**EXERCISE GOAL**
Find all the lines in the material below with the word "making", and copy them.

== == ==

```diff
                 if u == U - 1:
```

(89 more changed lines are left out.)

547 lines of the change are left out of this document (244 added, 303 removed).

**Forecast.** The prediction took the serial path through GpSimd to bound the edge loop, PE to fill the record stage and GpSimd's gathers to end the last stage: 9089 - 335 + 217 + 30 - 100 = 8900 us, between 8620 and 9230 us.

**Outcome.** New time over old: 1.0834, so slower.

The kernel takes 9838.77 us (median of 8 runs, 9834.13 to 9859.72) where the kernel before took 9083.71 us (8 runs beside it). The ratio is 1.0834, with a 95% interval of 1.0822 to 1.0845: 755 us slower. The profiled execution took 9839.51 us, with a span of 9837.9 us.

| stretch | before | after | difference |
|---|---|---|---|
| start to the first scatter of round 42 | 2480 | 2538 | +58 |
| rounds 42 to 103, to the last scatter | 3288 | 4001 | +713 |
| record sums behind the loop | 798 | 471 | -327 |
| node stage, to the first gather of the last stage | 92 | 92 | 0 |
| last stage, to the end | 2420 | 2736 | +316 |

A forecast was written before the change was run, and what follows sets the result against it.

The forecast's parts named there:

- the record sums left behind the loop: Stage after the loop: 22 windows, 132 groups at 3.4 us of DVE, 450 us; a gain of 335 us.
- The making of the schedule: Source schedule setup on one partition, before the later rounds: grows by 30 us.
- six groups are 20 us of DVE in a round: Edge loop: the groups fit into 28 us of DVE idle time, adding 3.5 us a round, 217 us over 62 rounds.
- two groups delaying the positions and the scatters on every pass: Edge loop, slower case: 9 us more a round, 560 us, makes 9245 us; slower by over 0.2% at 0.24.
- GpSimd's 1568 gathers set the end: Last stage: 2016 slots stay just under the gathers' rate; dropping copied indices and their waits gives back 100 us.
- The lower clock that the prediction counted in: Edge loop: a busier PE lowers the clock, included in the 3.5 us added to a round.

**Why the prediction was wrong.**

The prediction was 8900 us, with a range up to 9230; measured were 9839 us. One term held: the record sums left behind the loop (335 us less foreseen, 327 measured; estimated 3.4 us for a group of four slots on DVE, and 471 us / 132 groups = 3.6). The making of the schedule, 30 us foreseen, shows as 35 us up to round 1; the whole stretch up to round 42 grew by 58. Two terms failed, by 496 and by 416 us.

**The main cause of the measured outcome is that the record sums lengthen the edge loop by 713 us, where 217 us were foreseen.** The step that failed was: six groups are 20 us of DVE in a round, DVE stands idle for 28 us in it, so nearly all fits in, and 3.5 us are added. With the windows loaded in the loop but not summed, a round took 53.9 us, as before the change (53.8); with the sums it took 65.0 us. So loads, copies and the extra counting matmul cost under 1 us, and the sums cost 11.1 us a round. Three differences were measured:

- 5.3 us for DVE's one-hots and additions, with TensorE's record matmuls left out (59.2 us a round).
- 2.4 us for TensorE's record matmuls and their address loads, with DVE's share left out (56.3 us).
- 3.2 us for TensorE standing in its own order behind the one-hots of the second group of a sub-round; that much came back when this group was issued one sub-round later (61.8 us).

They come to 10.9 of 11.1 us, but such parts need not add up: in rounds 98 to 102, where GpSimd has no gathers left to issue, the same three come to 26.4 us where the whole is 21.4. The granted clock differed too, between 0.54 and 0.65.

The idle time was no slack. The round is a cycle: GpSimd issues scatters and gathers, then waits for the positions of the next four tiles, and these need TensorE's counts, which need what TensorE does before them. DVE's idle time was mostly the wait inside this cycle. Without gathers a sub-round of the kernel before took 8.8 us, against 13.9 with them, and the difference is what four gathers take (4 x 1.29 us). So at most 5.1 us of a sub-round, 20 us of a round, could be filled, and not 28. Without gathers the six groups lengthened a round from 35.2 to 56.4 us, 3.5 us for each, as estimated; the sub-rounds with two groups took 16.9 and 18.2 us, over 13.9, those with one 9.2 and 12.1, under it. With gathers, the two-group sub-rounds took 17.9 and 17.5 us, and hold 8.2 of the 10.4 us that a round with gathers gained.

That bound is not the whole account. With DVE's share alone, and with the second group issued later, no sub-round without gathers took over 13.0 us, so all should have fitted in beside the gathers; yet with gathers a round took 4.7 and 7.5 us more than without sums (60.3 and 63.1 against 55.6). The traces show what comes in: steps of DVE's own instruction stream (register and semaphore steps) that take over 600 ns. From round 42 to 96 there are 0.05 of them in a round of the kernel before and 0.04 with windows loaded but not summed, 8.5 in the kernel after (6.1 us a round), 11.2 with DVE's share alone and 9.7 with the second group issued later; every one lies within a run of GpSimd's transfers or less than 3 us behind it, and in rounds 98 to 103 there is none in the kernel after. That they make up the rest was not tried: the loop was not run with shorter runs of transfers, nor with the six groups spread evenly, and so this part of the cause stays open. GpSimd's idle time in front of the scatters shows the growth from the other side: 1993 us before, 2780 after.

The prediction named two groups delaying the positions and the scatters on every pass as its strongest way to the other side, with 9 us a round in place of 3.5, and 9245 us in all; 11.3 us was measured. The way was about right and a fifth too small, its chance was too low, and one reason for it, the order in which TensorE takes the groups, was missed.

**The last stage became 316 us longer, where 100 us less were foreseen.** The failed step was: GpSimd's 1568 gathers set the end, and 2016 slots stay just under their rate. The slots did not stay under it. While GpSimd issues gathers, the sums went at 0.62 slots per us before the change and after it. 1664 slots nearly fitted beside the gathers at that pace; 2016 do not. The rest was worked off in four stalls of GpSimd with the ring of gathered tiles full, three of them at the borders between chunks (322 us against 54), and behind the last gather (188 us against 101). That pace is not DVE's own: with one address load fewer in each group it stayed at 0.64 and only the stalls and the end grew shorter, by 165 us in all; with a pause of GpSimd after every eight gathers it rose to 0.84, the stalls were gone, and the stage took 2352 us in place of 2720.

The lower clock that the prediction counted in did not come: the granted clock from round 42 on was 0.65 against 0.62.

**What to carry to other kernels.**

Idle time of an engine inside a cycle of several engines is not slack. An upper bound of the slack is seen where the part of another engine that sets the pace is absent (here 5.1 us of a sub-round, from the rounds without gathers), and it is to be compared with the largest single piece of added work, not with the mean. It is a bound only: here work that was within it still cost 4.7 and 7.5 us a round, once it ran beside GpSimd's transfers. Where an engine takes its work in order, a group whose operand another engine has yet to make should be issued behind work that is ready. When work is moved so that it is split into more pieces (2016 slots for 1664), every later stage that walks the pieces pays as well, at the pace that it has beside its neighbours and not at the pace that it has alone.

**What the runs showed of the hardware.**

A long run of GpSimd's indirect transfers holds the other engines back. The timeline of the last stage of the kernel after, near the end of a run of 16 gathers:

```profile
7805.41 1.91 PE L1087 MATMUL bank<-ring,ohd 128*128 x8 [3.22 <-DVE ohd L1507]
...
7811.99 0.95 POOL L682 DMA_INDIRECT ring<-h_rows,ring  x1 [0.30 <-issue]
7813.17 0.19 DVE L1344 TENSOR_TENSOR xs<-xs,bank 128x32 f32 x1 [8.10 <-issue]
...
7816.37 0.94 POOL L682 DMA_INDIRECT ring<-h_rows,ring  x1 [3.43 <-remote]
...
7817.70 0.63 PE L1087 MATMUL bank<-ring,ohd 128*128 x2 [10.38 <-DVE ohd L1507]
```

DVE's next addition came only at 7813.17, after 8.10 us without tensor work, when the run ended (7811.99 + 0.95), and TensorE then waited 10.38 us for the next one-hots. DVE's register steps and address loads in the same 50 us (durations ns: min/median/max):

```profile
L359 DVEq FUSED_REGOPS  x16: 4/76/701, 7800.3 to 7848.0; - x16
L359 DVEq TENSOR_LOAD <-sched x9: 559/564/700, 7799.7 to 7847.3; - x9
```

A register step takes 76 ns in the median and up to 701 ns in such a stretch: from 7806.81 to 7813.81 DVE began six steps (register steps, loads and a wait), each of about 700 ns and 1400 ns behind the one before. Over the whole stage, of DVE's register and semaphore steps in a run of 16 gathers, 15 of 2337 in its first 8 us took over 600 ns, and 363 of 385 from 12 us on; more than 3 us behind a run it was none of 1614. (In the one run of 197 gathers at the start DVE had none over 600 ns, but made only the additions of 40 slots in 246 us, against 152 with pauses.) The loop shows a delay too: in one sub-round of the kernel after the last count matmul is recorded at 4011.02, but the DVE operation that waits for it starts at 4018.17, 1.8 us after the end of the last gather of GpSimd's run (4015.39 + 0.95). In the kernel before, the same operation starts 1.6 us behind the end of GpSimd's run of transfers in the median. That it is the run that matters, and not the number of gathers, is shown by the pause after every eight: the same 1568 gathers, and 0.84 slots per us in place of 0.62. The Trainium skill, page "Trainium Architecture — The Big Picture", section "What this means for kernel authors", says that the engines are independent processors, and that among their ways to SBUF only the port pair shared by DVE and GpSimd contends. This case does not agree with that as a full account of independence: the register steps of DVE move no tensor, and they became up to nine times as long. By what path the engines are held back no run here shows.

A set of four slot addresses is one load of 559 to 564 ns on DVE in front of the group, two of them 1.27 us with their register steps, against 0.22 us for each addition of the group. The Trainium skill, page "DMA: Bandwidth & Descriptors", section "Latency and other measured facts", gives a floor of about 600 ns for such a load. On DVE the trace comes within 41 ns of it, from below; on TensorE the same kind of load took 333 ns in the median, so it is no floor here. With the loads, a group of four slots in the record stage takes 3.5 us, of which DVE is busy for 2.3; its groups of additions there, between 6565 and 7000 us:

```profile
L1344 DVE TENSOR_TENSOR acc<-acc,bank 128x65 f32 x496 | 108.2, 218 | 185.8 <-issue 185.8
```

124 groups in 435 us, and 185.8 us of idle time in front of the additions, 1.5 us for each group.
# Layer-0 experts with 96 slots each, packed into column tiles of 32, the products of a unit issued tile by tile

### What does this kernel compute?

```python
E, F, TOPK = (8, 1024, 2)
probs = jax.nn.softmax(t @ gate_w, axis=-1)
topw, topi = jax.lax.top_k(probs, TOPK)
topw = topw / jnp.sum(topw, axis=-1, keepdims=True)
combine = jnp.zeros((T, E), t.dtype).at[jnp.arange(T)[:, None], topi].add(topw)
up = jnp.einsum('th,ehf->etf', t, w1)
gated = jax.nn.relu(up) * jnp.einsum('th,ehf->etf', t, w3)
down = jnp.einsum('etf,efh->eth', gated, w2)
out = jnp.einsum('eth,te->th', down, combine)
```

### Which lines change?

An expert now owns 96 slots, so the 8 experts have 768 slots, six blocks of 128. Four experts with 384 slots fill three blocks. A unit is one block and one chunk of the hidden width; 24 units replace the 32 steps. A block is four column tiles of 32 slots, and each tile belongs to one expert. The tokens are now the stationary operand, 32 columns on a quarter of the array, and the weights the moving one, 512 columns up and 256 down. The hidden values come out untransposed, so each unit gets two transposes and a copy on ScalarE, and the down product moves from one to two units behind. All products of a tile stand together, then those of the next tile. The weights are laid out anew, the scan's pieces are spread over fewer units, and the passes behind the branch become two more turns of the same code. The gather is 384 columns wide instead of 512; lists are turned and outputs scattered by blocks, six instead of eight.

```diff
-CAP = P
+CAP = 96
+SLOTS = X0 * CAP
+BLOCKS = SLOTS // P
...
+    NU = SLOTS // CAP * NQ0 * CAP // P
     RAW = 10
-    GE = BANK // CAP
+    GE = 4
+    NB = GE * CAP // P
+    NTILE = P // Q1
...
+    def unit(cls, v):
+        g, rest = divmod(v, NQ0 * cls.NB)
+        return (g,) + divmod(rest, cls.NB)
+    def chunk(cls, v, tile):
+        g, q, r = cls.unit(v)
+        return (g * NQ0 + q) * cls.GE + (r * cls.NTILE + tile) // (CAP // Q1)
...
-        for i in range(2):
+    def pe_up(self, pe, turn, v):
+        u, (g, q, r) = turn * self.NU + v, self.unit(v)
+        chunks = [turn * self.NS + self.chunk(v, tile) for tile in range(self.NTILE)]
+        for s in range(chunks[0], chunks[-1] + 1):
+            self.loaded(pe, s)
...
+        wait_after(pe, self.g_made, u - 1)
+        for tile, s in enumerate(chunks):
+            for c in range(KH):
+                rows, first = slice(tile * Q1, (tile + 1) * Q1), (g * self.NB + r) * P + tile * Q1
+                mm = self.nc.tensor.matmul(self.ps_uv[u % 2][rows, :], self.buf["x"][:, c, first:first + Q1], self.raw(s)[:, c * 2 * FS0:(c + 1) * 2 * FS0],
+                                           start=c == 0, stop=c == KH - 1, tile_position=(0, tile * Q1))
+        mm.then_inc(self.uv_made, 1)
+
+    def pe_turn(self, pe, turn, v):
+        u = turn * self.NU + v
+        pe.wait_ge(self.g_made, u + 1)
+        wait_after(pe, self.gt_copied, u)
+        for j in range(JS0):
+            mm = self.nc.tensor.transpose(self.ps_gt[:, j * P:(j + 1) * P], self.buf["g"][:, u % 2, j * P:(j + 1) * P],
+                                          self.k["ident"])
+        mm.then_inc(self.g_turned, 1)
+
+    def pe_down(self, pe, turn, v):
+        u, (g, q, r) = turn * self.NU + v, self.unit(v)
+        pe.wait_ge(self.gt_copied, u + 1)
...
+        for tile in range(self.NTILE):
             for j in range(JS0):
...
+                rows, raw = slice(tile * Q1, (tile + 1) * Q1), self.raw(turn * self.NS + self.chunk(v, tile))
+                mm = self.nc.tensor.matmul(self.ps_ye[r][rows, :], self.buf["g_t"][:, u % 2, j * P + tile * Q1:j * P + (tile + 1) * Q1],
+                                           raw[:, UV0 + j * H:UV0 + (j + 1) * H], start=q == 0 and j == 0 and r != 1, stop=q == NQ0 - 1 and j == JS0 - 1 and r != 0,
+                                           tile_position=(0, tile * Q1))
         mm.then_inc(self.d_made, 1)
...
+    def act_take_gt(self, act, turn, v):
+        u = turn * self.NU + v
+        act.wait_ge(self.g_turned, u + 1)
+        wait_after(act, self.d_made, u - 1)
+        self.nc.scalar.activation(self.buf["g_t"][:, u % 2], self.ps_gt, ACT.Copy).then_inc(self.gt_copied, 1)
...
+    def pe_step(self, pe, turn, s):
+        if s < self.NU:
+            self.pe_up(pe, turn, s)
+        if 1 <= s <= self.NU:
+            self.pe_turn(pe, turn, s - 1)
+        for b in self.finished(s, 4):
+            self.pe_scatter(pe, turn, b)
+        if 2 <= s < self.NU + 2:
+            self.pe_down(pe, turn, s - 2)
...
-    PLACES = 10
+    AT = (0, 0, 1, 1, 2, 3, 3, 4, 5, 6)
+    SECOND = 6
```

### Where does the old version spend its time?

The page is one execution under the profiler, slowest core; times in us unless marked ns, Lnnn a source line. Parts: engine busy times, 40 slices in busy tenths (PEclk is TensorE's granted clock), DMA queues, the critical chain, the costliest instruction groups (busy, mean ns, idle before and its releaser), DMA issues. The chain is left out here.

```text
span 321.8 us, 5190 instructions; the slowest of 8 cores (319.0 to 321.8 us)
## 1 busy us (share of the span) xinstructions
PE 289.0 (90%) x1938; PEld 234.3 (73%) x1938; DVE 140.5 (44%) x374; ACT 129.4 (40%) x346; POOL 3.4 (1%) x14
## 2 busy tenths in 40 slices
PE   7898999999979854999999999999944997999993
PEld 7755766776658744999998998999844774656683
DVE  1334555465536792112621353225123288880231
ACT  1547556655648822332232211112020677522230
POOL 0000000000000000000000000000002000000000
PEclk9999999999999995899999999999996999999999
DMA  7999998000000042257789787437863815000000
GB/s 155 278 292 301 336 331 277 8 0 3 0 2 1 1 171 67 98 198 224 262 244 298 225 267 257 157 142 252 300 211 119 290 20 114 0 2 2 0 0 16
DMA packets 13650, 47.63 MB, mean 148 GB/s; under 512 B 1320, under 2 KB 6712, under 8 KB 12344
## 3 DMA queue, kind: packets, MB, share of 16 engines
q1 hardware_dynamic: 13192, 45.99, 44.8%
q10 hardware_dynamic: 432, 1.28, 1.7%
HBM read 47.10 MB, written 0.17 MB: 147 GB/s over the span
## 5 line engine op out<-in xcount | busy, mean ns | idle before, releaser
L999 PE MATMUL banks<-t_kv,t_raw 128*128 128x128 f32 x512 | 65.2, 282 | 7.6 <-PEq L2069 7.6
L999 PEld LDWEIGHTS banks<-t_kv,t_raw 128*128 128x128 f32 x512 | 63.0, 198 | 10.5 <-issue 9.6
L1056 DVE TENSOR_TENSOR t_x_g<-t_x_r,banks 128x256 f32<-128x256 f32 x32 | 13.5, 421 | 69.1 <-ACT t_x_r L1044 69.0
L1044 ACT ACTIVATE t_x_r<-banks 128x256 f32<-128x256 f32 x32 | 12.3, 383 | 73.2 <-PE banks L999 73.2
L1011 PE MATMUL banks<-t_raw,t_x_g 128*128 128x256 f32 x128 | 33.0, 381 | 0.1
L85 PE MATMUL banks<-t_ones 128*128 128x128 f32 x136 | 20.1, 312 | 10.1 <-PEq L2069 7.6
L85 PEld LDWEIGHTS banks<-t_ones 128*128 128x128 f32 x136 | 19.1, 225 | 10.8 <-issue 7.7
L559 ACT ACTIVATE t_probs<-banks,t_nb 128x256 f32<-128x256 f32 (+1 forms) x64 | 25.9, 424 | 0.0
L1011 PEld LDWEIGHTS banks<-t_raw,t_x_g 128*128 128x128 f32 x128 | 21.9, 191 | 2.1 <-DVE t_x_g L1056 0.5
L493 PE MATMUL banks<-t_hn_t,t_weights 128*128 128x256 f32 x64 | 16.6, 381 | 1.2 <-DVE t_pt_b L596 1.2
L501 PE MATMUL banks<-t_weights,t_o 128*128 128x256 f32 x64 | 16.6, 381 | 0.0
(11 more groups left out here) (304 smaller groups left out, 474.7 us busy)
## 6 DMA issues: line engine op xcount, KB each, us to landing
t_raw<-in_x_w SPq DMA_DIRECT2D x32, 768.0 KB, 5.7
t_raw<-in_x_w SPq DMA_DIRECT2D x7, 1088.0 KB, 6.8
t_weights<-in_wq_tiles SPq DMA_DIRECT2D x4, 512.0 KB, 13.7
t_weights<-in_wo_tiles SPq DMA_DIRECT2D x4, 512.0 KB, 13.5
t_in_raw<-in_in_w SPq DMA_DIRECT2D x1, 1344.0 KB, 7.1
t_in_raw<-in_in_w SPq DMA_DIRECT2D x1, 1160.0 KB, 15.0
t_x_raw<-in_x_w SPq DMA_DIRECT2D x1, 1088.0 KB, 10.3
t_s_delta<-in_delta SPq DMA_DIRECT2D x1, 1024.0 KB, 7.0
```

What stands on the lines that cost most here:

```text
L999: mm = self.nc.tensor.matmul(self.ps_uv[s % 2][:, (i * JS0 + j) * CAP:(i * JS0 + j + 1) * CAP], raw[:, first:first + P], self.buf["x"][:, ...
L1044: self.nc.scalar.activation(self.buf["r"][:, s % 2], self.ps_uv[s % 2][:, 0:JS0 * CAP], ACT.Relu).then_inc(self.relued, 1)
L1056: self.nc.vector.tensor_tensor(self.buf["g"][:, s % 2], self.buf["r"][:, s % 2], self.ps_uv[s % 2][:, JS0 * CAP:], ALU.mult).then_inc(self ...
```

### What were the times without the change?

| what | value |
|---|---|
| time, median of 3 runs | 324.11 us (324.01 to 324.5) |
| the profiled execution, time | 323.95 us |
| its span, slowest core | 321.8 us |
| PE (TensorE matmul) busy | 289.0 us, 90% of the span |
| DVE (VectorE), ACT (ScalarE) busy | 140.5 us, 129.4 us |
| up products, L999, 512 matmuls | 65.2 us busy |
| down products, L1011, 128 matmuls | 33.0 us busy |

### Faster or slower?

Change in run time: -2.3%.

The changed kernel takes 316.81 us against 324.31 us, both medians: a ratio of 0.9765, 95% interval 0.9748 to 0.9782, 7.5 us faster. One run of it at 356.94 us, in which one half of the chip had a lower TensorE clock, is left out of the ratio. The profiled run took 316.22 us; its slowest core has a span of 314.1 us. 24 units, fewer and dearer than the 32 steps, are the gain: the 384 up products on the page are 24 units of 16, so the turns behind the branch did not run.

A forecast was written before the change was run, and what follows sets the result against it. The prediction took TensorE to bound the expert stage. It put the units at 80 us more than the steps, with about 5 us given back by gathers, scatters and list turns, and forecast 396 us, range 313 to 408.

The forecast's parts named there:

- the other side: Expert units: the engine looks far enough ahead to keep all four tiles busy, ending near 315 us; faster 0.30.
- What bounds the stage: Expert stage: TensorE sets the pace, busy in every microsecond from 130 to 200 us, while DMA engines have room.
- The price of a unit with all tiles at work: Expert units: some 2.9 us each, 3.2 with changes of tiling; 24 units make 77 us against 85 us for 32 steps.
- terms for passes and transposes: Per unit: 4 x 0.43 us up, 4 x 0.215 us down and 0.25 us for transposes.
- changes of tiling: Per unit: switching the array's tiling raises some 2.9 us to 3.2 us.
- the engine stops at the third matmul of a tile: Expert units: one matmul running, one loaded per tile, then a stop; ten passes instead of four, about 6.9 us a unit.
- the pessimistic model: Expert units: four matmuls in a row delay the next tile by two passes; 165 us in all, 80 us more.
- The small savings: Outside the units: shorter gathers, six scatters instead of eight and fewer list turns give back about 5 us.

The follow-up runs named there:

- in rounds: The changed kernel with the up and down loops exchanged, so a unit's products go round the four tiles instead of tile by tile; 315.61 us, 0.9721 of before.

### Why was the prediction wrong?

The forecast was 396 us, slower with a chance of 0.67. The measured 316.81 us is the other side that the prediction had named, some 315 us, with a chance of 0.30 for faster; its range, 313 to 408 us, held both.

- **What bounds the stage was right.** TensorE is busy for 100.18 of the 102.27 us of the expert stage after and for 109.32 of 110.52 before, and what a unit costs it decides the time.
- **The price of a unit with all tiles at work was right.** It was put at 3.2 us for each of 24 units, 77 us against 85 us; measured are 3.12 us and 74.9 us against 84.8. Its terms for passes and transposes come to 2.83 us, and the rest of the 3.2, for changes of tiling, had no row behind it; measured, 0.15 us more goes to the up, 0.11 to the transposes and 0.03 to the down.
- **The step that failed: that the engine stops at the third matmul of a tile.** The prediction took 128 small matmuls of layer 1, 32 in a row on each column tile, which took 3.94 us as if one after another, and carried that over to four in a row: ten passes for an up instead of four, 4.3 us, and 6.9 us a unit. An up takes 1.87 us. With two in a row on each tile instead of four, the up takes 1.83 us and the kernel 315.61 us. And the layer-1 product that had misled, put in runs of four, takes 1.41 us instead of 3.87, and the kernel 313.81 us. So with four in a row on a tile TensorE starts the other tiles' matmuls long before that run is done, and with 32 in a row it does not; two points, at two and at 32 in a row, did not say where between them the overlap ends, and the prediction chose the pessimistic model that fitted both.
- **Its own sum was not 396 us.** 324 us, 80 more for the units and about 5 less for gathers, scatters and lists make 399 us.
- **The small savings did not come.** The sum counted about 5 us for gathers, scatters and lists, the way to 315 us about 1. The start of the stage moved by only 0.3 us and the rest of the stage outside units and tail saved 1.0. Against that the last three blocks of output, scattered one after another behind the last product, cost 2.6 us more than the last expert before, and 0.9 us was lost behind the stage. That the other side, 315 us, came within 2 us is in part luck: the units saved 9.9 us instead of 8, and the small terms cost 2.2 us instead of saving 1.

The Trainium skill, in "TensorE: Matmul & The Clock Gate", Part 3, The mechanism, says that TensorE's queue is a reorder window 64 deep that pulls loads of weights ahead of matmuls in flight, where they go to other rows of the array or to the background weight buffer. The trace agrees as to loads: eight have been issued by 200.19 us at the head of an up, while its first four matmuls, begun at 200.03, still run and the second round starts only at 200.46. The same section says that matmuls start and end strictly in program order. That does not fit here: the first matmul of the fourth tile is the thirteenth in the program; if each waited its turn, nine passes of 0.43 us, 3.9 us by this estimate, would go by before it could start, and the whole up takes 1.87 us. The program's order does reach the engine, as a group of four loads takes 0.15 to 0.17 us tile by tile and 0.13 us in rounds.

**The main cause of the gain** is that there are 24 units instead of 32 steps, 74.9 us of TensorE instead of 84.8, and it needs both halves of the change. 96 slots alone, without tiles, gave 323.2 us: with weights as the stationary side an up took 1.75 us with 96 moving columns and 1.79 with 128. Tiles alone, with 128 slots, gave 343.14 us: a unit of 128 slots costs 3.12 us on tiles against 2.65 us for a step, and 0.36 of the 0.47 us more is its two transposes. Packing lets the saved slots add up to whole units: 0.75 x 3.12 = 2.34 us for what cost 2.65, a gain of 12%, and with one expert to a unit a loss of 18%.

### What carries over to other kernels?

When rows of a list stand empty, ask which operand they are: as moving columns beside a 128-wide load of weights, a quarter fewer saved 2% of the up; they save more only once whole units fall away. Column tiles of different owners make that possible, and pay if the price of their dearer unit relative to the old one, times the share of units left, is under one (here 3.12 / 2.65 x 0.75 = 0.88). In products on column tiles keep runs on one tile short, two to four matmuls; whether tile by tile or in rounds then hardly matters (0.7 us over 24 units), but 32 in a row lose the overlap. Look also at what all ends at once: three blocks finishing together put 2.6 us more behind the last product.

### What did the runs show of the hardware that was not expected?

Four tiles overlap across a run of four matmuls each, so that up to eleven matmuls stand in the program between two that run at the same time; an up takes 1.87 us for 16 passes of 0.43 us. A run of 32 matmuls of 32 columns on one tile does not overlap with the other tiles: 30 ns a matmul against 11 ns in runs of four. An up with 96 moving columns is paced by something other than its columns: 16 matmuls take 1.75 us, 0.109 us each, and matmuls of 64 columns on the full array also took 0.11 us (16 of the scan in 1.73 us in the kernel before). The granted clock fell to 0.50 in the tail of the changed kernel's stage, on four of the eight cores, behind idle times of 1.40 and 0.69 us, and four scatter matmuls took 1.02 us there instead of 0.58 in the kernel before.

== == ==

**WRITTEN ANSWER**
- The making of the schedule: Source schedule setup on one partition, before the later rounds: grows by 30 us.
The prediction was 8900 us, with a range up to 9230; measured were 9839 us. One term held: the record sums left behind the loop (335 us less foreseen, 327 measured; estimated 3.4 us for a group of four slots on DVE, and 471 us / 132 groups = 3.6). The making of the schedule, 30 us foreseen, shows as 35 us up to round 1; the whole stretch up to round 42 grew by 58. Two terms failed, by 496 and by 416 us.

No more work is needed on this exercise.